PITTSFIELD, Mass. — Joan Edwards will speak at the May Pittsfield Green Drinks event on Tuesday, May 17th at 6:00 PM and give a slideshow presentation about the rapidly decreasing biodiversity that is taking place globally, known as the sixth extinction. 
 
She will specifically focus on flowers and their insect visitors. 
 
This sixth extinction is primarily driven by human actions, from habitat loss to climate change. The impacts of biodiversity loss are far-reaching, resulting in biological communities that are less resilient and with diminished ecosystems services. As part of the discussion, Joan will explore the impact of biodiversity loss in the pollinator-flower world and examine how the surprising dynamics of flower-pollinator networks can help to conserve both flowers and their pollinators.
 
Joan Edwards is a botanist interested in understanding the biomechanics and adaptive significance of ultra-fast plant movements—plant actions that are so quick they occur in milliseconds.
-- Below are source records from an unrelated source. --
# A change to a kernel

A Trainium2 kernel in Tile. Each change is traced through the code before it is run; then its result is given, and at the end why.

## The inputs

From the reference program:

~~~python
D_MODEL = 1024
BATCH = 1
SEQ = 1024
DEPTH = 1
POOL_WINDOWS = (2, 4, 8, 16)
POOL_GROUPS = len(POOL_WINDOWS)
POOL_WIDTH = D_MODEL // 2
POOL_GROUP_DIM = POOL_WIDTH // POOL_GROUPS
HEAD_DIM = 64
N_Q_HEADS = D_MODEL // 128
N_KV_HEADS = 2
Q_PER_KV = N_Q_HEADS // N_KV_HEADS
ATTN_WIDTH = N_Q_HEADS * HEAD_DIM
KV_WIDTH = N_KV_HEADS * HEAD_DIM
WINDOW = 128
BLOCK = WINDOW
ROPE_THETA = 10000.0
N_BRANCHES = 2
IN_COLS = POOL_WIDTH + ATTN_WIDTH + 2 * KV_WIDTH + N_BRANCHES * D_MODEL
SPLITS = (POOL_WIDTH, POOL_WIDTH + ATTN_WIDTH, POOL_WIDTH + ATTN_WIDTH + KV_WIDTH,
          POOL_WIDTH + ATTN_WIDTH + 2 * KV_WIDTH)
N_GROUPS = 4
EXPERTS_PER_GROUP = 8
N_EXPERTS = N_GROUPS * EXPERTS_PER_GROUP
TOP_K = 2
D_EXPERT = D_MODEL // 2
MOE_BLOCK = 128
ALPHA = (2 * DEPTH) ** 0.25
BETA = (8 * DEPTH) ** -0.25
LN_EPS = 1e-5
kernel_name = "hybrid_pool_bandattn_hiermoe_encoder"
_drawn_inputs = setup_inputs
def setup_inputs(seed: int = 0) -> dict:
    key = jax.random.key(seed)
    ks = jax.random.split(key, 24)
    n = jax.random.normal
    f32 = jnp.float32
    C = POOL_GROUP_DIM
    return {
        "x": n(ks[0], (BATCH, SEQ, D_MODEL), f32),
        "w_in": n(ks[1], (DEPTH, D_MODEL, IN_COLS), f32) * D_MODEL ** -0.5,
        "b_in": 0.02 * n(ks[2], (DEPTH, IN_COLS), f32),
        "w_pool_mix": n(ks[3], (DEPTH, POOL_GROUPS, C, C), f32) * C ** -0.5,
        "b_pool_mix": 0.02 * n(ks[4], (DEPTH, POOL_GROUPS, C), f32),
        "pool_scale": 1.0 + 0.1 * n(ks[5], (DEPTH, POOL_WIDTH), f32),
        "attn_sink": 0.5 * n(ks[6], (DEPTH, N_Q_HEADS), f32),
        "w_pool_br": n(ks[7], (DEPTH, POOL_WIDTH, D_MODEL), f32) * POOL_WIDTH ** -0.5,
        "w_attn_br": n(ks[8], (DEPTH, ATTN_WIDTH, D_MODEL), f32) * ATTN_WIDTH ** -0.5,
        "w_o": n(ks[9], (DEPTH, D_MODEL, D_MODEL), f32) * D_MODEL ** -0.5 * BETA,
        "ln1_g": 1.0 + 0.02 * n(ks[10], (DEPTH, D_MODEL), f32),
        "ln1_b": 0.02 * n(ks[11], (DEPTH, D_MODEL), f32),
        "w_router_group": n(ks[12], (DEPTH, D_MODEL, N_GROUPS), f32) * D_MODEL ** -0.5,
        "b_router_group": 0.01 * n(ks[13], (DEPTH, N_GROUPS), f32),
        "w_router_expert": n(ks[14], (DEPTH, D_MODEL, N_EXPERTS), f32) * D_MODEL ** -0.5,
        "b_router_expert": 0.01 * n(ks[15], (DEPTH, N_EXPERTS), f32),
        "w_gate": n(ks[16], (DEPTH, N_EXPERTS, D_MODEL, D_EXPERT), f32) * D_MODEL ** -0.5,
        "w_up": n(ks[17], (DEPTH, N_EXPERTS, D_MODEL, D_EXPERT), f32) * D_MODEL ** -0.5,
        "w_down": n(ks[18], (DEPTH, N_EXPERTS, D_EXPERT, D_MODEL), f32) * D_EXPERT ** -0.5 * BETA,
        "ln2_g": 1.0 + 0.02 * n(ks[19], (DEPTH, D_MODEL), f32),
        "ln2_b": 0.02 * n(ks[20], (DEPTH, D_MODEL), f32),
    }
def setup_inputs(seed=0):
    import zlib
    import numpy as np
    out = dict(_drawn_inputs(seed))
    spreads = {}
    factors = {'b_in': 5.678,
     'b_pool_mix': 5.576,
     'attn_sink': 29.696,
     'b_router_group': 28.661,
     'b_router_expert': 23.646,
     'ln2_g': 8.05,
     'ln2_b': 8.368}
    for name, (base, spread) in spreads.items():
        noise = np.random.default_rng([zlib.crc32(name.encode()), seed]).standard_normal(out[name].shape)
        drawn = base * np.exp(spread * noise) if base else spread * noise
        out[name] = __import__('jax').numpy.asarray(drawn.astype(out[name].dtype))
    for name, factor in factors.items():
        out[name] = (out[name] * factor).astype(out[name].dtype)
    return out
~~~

Using high-speed video (up to 100,000 fps), she studies the evolutionary significance and biomechanics of fast movements, including the trebuchet catapults of bunchberry dogwood, the vortex rings of Sphagnum moss, the splash cups of liverworts, and the "poppers" of wood sorrel. Her early fieldwork was on the impact of moose on plants in the boreal forests of Isle Royale National Park.